I feel my way along the wall, but find nothing but another wall, and then another … and another. The space is so small.
“Fuck! I’m so deep in shit. They’re gonna kill me. Oh, God. I’m dead! How did they find me? What did I do wrong?” Panic sets in, ceasing all common sense. I feel my way to a corner and I slide down until my butt hits the floor. I press back against the cold, hard surface until I’m practically one with it.
Dread makes the dark reach at me with clawing fingers. It makes time slow down and the air thin. The horror of my situation makes my insides quiver and my mouth dry.

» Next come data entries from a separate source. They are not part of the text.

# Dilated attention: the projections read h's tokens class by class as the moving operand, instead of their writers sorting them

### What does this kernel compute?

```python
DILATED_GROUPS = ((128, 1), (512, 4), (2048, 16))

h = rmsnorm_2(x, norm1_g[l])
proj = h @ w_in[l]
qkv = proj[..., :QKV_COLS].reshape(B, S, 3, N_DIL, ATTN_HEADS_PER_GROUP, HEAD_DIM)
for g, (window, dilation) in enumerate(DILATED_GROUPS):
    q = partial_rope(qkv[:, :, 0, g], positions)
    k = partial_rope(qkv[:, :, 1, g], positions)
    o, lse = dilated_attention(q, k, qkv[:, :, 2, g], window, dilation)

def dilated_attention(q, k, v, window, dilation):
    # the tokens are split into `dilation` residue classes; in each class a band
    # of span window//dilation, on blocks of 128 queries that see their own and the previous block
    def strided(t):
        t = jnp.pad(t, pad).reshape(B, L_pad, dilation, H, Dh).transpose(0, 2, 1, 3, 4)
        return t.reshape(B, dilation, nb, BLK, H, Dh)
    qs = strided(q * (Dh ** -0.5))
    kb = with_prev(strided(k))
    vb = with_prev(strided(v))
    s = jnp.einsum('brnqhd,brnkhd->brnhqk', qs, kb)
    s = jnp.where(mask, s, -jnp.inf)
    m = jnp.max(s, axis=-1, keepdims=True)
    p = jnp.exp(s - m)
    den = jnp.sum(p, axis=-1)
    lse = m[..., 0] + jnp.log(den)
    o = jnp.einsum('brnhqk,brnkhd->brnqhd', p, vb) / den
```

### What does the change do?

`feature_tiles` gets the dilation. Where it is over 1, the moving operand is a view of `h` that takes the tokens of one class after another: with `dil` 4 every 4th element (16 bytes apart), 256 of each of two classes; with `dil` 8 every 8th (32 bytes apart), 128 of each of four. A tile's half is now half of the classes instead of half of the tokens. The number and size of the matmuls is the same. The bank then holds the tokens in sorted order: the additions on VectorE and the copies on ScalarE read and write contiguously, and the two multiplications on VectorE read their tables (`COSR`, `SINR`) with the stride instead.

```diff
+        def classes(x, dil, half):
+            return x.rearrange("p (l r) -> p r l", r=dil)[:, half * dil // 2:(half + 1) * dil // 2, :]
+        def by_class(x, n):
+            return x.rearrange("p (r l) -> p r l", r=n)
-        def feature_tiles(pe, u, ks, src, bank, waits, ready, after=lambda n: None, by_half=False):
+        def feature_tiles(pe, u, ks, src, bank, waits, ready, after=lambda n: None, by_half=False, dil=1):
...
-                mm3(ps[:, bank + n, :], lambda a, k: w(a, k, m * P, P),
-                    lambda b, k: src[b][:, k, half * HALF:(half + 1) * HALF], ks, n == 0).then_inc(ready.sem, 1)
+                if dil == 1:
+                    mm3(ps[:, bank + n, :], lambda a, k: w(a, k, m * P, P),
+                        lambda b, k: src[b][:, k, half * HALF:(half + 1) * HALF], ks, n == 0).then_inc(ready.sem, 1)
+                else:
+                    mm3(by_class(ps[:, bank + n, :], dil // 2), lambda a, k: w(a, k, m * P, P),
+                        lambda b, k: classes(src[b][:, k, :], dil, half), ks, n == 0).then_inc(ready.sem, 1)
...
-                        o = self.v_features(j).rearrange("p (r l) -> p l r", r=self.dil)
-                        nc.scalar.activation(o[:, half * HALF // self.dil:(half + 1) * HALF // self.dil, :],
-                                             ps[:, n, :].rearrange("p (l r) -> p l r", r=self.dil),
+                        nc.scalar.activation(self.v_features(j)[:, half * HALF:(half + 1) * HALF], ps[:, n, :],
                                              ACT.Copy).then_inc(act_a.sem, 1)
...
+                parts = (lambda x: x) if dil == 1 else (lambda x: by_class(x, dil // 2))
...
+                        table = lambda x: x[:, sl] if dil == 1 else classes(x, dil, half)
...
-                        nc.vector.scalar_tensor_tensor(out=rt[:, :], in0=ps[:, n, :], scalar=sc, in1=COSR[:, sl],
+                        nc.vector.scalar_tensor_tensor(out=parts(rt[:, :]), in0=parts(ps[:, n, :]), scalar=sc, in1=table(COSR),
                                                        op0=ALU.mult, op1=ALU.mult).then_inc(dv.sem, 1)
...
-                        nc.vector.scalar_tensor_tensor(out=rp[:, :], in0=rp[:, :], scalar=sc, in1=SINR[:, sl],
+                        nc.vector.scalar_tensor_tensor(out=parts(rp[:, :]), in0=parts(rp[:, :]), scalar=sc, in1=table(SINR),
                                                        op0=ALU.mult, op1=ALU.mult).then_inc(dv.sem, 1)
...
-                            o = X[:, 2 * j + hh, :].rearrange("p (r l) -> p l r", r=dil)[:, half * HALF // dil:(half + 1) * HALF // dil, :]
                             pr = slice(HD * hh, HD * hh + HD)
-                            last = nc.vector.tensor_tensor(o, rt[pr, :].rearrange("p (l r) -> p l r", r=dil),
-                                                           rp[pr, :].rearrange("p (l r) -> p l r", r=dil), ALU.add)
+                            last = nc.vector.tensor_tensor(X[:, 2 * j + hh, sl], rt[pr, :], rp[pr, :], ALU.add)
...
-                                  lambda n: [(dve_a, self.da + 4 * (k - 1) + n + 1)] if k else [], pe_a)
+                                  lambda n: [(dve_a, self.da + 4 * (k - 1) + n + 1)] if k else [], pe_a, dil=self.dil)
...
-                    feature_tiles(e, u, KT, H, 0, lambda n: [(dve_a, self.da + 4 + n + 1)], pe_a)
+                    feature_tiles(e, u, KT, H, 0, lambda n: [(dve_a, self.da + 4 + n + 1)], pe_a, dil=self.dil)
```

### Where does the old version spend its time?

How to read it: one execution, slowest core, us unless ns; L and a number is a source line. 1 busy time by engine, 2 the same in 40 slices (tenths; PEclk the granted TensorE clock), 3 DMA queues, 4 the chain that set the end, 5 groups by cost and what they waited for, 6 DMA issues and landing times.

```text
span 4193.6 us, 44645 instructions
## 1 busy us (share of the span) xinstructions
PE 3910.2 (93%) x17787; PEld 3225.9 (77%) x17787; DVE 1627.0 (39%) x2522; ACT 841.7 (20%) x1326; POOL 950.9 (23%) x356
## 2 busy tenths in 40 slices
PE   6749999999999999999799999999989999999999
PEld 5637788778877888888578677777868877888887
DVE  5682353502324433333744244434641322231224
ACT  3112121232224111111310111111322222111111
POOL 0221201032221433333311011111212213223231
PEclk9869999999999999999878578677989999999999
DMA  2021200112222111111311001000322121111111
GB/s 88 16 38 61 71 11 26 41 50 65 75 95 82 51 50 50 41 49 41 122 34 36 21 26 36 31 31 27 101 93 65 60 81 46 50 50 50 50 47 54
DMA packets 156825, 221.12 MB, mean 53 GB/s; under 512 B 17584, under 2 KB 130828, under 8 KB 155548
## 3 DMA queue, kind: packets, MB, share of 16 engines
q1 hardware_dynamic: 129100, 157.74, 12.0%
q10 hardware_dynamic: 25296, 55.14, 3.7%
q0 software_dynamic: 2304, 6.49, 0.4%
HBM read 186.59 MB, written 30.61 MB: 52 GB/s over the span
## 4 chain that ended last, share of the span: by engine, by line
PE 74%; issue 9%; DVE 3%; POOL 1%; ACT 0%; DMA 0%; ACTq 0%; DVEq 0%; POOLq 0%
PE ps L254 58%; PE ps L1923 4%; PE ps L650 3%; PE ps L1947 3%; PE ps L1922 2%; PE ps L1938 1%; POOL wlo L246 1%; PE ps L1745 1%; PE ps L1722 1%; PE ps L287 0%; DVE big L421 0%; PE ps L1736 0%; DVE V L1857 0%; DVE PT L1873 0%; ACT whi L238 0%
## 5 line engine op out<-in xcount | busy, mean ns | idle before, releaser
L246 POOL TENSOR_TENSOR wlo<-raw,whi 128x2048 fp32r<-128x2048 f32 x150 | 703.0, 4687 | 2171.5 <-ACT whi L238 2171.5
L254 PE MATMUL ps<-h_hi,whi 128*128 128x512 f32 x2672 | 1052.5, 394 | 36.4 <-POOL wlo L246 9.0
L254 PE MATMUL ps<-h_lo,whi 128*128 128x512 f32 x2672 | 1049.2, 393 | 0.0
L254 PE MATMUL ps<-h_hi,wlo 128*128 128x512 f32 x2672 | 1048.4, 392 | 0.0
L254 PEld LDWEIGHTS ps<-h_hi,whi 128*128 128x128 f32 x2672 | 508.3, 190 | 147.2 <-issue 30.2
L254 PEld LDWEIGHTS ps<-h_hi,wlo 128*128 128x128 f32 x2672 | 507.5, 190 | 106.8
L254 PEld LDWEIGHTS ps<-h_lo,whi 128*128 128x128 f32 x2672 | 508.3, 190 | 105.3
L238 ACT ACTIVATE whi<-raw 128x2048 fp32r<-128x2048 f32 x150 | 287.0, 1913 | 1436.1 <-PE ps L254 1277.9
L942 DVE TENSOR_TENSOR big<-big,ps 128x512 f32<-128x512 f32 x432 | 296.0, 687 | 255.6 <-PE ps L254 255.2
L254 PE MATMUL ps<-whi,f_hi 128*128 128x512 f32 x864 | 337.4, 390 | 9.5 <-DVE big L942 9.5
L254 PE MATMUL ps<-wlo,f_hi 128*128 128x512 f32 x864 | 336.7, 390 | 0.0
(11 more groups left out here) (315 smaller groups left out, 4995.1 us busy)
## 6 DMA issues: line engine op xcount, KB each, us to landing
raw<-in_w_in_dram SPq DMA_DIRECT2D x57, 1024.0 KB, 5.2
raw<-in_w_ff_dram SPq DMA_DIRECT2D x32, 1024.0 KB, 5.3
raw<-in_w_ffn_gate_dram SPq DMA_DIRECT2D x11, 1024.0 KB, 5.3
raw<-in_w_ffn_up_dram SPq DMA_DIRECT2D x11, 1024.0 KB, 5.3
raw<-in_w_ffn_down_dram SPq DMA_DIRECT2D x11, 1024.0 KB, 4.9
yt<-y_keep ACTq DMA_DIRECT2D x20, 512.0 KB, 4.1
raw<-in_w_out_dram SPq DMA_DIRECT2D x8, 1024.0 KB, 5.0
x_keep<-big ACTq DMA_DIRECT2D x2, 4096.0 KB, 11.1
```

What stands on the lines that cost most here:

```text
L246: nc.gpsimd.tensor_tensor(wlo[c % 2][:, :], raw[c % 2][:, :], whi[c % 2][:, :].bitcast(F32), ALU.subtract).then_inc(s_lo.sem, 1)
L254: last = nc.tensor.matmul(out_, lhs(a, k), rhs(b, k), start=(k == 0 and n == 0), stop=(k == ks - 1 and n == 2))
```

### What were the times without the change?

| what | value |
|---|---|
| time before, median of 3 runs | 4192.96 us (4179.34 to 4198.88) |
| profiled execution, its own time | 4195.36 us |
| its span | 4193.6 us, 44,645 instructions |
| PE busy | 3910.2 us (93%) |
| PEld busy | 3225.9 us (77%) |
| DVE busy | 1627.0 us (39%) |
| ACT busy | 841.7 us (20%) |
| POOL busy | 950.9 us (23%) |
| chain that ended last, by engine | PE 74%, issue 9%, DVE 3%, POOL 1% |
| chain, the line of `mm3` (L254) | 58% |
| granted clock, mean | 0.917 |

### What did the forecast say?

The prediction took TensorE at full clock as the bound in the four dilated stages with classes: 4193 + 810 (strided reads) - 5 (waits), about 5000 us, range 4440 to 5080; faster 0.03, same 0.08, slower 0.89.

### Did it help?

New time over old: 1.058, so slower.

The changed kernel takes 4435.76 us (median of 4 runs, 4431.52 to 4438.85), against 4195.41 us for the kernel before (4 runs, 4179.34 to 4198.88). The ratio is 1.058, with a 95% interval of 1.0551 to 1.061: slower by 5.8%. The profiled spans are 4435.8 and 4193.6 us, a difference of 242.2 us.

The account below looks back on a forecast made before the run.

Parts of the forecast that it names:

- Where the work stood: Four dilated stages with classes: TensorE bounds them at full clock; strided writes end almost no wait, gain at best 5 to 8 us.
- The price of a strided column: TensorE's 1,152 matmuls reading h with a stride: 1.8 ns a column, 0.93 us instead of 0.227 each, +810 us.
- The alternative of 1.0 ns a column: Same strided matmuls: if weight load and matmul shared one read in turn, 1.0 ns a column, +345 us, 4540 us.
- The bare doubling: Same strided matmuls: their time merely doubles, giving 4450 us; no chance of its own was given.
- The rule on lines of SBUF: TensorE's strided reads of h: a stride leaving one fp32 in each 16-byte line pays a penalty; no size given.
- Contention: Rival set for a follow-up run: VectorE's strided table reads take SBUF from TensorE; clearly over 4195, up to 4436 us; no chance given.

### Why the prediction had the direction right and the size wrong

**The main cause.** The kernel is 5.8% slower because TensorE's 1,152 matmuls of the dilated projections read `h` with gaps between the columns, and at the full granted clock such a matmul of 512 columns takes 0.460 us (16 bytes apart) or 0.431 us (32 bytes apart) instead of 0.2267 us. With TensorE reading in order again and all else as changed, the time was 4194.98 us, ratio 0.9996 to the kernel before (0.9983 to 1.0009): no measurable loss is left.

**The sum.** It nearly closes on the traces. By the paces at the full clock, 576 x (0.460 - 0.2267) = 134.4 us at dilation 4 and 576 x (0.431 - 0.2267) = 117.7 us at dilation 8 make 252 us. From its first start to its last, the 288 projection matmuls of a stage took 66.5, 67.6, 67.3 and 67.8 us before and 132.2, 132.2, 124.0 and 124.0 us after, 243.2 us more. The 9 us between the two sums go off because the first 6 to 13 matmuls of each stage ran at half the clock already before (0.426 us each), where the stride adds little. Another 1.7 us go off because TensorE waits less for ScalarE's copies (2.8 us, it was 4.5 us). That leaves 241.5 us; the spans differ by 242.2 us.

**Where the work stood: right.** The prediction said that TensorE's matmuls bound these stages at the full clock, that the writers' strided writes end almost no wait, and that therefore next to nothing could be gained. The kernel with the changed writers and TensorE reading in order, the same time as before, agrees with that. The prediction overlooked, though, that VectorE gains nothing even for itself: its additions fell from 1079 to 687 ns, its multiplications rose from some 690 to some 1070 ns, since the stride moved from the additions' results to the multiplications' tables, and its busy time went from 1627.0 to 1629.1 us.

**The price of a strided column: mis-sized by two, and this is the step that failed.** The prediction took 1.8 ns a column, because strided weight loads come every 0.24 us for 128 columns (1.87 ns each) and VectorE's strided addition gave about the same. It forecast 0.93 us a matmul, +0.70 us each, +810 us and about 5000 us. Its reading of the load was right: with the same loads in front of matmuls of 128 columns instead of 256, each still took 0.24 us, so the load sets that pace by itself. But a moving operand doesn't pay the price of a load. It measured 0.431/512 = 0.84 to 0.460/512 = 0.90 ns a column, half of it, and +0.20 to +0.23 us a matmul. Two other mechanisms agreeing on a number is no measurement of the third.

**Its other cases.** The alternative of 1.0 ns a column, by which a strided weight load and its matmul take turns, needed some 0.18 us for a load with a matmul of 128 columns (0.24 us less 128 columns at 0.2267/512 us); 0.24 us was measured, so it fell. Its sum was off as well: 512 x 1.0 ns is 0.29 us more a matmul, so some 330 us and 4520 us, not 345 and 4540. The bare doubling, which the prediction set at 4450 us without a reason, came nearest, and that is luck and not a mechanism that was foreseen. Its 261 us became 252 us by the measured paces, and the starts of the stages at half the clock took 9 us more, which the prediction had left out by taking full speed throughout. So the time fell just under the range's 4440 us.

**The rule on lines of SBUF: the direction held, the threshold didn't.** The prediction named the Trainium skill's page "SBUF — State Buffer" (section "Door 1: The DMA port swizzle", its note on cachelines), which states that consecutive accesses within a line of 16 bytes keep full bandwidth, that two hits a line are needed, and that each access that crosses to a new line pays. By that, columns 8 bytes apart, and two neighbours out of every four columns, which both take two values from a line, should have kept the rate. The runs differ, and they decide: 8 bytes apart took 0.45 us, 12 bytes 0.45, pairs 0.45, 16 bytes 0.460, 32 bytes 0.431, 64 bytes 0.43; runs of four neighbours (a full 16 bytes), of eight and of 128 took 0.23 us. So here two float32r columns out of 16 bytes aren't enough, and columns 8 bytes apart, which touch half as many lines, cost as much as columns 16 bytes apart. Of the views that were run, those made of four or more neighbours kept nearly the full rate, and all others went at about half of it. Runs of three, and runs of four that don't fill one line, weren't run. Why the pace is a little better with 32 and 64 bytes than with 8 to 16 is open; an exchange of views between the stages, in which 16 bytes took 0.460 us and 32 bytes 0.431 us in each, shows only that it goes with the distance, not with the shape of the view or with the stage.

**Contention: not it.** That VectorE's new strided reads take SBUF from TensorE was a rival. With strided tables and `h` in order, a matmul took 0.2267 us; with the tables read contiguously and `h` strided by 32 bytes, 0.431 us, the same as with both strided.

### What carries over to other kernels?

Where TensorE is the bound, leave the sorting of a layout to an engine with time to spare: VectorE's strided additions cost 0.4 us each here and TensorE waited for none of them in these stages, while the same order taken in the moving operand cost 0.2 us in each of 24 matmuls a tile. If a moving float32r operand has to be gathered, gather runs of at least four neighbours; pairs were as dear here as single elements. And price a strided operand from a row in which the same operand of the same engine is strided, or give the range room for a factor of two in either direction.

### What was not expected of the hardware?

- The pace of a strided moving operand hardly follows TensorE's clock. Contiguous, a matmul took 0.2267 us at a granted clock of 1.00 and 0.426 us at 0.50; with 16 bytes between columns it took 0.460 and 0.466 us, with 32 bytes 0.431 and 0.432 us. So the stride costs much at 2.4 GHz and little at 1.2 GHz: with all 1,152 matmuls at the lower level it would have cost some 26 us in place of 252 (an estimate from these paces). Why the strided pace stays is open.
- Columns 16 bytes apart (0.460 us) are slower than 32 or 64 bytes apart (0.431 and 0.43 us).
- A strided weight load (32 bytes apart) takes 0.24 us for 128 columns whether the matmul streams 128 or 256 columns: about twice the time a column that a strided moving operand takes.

Seconds tick over into bloodcurdling, terror-filled minutes.
Minutes slither into what feels like unnervingly scary hours.
I don’t know what time it is. I don’t know if it’s night or day outside. I don’t know who has me, or why.
I know nothing but naked terror.
I’m gripping my knees tightly to my chest, rocking myself, when I hear a loud bang against the one wall. I shriek and press further back into the cold metal. What the fuck was that?
I’ve been going through stages. First panic, then fear. Then I’ll start to reason with myself that I will find a way to escape until I’m calm again. Anger comes last, where I start to plan ways of defending myself until I’m filled with rage and I’m imagining ways I’m going to kill whoever has me.
I go from feeling hot to cold in seconds, from crying hysterically to just rocking myself like some crazy person.
But right now, all I feel is paralyzing fear, unlike anything I’ve felt before.
I keep thinking that any second can be my last second.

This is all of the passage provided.